In the Finance Departmentled by Eduardo Setti, a maximum of $2 trillion is expected to be obtained from the operation in which the agencies sell their bonds in dollars in local legislation on the market and buy Treasury bills with it.
Even so, the owner of IERAL himself, Carlos Melconian believes that the operation announced by the Palacio de Hacienda will in the long run generate “more issuance” of money.

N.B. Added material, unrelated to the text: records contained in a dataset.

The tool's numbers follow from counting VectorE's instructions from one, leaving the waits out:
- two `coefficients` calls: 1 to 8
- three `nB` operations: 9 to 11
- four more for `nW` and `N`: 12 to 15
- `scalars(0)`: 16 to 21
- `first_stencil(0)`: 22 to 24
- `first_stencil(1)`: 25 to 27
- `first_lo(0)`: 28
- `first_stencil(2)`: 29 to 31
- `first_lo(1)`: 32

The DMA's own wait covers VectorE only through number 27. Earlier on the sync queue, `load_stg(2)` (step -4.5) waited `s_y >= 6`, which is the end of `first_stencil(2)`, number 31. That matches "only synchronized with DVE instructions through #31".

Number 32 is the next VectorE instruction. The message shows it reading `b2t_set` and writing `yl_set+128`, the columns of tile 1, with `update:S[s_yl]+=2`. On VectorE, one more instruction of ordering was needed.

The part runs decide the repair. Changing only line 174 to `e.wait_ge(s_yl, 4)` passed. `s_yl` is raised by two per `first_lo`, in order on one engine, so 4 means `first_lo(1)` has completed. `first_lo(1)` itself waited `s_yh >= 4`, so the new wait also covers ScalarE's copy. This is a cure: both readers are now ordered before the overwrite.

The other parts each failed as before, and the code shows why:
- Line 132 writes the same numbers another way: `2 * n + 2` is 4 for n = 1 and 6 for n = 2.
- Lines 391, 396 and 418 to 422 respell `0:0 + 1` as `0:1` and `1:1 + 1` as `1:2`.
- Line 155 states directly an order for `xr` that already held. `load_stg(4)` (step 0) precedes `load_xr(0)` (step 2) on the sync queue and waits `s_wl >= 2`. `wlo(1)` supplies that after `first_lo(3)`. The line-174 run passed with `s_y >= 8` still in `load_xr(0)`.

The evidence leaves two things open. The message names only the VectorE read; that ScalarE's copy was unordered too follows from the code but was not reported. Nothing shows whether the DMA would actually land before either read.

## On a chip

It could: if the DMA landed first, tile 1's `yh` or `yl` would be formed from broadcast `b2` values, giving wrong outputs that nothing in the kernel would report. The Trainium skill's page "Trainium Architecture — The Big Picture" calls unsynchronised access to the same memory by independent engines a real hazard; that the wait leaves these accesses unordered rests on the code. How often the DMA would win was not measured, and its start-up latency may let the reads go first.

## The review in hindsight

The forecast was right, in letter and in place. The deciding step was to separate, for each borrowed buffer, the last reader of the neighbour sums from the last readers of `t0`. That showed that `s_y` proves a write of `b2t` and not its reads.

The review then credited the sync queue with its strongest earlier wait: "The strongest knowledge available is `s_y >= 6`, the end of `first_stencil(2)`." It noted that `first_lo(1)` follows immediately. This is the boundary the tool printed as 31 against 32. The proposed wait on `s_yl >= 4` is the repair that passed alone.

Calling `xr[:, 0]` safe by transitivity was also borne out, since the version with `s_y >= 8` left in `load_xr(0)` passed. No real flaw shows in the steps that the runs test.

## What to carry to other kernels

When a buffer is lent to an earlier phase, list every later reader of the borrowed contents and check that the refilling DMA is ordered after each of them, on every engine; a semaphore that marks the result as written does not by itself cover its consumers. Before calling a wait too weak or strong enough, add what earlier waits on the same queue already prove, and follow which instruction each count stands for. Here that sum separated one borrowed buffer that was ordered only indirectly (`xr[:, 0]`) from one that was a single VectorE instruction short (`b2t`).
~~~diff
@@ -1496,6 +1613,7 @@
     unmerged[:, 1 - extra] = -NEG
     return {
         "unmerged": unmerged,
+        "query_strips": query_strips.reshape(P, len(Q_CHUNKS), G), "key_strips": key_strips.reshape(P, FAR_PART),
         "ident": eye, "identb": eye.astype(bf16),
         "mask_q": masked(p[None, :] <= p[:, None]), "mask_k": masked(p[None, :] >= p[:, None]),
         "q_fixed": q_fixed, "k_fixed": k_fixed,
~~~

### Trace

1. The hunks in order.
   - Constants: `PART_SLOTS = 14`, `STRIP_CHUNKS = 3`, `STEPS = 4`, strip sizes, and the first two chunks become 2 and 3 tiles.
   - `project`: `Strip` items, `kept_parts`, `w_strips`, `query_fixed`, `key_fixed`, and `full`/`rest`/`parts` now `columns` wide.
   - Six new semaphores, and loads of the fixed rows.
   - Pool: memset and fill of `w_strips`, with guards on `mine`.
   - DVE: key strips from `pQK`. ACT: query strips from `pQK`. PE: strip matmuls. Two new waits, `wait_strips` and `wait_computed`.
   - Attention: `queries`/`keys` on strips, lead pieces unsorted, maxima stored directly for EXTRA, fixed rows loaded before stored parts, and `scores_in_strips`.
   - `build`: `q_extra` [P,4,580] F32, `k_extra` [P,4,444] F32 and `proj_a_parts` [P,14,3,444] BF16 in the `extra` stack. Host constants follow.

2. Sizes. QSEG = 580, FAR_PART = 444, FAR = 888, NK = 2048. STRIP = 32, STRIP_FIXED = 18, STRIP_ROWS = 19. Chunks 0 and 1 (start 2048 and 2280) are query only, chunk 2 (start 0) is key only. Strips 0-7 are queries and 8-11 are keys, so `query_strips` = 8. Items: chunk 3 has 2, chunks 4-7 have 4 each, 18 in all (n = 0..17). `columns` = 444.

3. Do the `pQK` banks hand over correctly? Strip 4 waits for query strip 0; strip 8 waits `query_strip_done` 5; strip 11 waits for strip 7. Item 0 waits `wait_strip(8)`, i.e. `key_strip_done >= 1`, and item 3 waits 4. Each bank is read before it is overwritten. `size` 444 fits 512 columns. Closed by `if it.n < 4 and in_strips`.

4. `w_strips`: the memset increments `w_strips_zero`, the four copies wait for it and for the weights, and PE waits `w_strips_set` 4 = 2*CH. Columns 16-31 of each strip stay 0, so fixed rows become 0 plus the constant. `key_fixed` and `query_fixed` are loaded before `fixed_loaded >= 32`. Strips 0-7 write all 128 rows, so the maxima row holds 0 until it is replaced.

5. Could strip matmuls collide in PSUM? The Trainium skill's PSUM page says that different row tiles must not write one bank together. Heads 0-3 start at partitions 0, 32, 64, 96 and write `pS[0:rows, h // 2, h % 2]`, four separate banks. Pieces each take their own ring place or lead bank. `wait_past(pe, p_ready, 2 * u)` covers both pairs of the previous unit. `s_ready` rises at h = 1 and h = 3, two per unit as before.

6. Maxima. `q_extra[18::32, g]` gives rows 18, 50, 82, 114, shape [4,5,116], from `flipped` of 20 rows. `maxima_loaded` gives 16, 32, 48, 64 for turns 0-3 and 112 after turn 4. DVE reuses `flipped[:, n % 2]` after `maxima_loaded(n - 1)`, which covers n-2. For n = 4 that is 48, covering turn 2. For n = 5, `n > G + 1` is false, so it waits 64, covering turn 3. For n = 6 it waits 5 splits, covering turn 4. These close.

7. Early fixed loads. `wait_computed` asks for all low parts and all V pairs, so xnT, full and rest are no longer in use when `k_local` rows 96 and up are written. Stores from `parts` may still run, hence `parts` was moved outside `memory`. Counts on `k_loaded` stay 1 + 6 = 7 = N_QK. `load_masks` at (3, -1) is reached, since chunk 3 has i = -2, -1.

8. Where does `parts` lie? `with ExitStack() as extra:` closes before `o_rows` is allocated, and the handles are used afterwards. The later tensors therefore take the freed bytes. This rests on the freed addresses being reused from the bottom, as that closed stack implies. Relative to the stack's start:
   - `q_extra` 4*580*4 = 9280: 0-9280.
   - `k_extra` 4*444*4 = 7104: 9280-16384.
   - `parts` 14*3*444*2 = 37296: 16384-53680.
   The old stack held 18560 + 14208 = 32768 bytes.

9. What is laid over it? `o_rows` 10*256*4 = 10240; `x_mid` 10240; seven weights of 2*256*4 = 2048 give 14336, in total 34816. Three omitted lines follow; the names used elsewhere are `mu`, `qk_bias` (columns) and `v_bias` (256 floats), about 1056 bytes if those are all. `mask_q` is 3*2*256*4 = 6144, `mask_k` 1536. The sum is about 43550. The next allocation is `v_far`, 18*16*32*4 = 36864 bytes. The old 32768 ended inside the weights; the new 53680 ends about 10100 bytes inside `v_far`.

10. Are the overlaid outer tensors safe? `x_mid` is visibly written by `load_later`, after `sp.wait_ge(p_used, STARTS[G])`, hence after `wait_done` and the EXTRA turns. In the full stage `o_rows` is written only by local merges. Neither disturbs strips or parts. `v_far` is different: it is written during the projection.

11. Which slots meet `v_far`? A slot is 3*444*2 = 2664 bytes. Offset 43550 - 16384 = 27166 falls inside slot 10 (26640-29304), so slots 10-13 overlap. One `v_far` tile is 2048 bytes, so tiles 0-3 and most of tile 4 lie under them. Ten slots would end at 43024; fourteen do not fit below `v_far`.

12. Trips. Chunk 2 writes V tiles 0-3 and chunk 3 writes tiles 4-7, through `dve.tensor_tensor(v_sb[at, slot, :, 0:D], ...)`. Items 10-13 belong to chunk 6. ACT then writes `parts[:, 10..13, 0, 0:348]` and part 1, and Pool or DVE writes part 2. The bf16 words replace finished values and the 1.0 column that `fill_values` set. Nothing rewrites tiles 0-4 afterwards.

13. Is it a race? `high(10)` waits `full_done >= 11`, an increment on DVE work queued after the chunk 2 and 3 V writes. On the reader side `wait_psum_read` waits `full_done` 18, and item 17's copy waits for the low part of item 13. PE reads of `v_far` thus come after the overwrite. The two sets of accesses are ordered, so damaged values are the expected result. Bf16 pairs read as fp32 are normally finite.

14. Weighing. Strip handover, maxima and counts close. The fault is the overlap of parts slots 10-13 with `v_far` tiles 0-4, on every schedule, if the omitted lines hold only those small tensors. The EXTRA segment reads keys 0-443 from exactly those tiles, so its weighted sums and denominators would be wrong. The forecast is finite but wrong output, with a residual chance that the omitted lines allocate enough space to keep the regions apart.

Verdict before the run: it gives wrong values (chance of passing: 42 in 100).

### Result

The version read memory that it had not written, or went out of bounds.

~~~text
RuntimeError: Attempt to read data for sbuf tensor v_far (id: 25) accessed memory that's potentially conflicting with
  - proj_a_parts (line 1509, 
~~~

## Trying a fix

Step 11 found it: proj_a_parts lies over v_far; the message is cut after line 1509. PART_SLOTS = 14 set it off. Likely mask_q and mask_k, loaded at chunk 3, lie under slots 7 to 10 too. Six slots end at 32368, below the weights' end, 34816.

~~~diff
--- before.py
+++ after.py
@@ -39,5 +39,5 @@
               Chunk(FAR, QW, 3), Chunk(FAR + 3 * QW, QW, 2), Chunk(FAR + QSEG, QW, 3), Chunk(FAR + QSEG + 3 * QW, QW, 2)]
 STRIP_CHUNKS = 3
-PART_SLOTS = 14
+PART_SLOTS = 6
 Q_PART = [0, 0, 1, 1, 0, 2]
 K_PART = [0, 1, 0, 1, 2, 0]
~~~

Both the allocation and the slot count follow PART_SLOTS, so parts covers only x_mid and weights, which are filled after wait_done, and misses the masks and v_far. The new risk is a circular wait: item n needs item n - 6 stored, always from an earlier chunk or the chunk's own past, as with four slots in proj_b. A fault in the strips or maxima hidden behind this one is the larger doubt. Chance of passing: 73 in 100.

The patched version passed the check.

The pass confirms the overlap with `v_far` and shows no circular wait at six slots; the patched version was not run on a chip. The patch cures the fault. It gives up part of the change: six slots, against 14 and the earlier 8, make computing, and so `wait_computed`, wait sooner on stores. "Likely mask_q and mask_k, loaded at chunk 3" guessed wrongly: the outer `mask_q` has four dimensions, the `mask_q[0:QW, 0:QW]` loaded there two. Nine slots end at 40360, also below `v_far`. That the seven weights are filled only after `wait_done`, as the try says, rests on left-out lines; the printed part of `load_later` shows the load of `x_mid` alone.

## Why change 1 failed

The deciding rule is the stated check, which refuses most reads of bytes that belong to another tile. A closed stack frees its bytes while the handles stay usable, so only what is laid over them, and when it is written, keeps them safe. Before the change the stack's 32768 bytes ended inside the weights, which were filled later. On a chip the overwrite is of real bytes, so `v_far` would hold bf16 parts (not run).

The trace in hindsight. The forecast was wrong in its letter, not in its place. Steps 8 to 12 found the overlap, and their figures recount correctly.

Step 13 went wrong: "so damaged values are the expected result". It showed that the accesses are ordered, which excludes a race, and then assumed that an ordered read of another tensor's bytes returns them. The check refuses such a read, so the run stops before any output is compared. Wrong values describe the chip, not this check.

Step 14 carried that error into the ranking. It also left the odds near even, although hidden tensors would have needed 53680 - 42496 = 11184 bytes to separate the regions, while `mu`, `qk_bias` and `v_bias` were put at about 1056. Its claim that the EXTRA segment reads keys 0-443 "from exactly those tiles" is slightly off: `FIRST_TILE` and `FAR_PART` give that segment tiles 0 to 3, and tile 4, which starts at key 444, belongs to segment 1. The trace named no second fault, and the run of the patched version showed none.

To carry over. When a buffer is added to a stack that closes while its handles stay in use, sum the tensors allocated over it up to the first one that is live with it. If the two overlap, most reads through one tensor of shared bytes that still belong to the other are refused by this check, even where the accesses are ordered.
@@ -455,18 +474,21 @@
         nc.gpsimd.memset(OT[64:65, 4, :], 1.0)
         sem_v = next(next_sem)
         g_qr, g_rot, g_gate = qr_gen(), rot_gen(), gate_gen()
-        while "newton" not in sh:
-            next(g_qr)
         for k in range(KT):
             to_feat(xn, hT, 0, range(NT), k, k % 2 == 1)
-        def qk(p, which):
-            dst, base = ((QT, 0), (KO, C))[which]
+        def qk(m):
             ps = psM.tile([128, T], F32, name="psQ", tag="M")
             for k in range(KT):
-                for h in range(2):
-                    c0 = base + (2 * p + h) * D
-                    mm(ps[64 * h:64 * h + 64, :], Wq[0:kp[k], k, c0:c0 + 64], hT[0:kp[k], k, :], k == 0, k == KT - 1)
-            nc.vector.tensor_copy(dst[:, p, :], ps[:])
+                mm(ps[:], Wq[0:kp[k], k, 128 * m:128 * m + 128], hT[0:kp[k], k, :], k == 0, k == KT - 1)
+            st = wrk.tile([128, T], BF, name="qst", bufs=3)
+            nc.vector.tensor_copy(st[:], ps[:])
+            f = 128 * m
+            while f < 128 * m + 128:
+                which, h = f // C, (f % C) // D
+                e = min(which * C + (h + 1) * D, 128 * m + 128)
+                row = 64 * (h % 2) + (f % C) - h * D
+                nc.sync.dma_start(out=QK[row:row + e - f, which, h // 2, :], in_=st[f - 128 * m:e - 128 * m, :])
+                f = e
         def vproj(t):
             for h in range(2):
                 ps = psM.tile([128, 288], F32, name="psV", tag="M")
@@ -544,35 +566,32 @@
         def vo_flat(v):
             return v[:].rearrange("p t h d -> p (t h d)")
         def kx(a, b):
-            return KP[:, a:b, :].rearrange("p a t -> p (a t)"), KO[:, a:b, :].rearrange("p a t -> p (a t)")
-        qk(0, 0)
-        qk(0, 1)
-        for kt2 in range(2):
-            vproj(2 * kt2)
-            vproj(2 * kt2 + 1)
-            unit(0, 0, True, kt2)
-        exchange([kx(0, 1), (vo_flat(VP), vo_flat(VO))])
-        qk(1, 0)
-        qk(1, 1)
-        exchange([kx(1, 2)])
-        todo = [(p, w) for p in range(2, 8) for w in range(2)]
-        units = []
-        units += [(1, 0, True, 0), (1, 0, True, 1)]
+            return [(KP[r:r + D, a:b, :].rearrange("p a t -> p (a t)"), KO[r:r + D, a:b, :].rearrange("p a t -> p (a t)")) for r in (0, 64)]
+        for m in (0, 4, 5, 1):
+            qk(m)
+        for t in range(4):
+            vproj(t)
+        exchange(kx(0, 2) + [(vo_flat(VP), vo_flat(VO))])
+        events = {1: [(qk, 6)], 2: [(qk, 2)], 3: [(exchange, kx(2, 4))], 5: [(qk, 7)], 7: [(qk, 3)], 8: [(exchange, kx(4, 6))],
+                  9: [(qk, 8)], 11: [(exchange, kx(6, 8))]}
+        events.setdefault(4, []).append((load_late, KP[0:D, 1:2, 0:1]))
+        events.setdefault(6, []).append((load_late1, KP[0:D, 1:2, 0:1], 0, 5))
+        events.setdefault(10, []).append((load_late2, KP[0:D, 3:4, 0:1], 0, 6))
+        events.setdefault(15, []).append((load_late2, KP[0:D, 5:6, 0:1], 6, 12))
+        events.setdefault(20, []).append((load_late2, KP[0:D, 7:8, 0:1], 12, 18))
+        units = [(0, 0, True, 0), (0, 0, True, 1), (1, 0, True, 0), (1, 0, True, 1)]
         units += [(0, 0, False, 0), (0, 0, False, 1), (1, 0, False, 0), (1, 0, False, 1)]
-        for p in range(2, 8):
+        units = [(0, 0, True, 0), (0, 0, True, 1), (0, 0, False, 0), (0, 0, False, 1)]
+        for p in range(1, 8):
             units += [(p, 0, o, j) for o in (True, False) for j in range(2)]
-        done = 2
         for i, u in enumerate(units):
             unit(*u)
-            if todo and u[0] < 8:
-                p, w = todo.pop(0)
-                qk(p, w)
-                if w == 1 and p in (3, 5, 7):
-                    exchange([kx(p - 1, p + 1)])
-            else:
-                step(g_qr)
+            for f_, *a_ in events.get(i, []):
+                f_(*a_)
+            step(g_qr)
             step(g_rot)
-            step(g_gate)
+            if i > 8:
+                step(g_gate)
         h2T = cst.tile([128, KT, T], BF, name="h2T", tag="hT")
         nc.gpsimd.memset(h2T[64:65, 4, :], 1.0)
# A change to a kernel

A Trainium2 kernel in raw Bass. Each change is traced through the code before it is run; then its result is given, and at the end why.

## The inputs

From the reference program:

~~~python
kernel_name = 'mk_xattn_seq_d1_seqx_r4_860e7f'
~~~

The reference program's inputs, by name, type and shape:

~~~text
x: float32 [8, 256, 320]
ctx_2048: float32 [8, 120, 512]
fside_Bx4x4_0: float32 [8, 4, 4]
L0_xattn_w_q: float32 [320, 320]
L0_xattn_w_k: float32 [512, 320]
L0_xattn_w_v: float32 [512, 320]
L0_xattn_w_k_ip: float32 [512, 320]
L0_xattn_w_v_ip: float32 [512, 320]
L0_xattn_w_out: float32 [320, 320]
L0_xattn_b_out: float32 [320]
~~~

Focusing on the Sustainability Guarantee Fund (FGS), Melconian points out that its earnings are an “accounting entry”. “If I have to pay salaries of $100 and I have income of $100 from the FGS, the fiscal deficit is zero, but the next day you still lack the 100 pesos to pay the salaries,” says the economist, who considers that it is “cheating by playing lonely”.
For LCG, the measure aims to “achieve greater financing in the sense that there is more demand for securities in dollars than for new issues in pesos”, in a context in which the fiscal deficit for the year “possibly exceeds the IMF goal”. Although in Economy they indicate that the exchange will also serve to absorb pesos, the consultancy raises doubts about the effectiveness, and considers that because it is an undemanded currency, it will end up increasing the remunerated liabilities of the Central Bank.
By your side, GMA Capitalestimates that state agencies have US$4,000 million bonds in local legislation dollars (Bonars) that at market values would represent some $1.5 trillion, of which 70% ($1 trillion) is what would finance the Treasury by purchasing dual bonds maturing in 2036. The consultant points out that this will ensure the Government “financing without going directly through the window of the Central Bank.”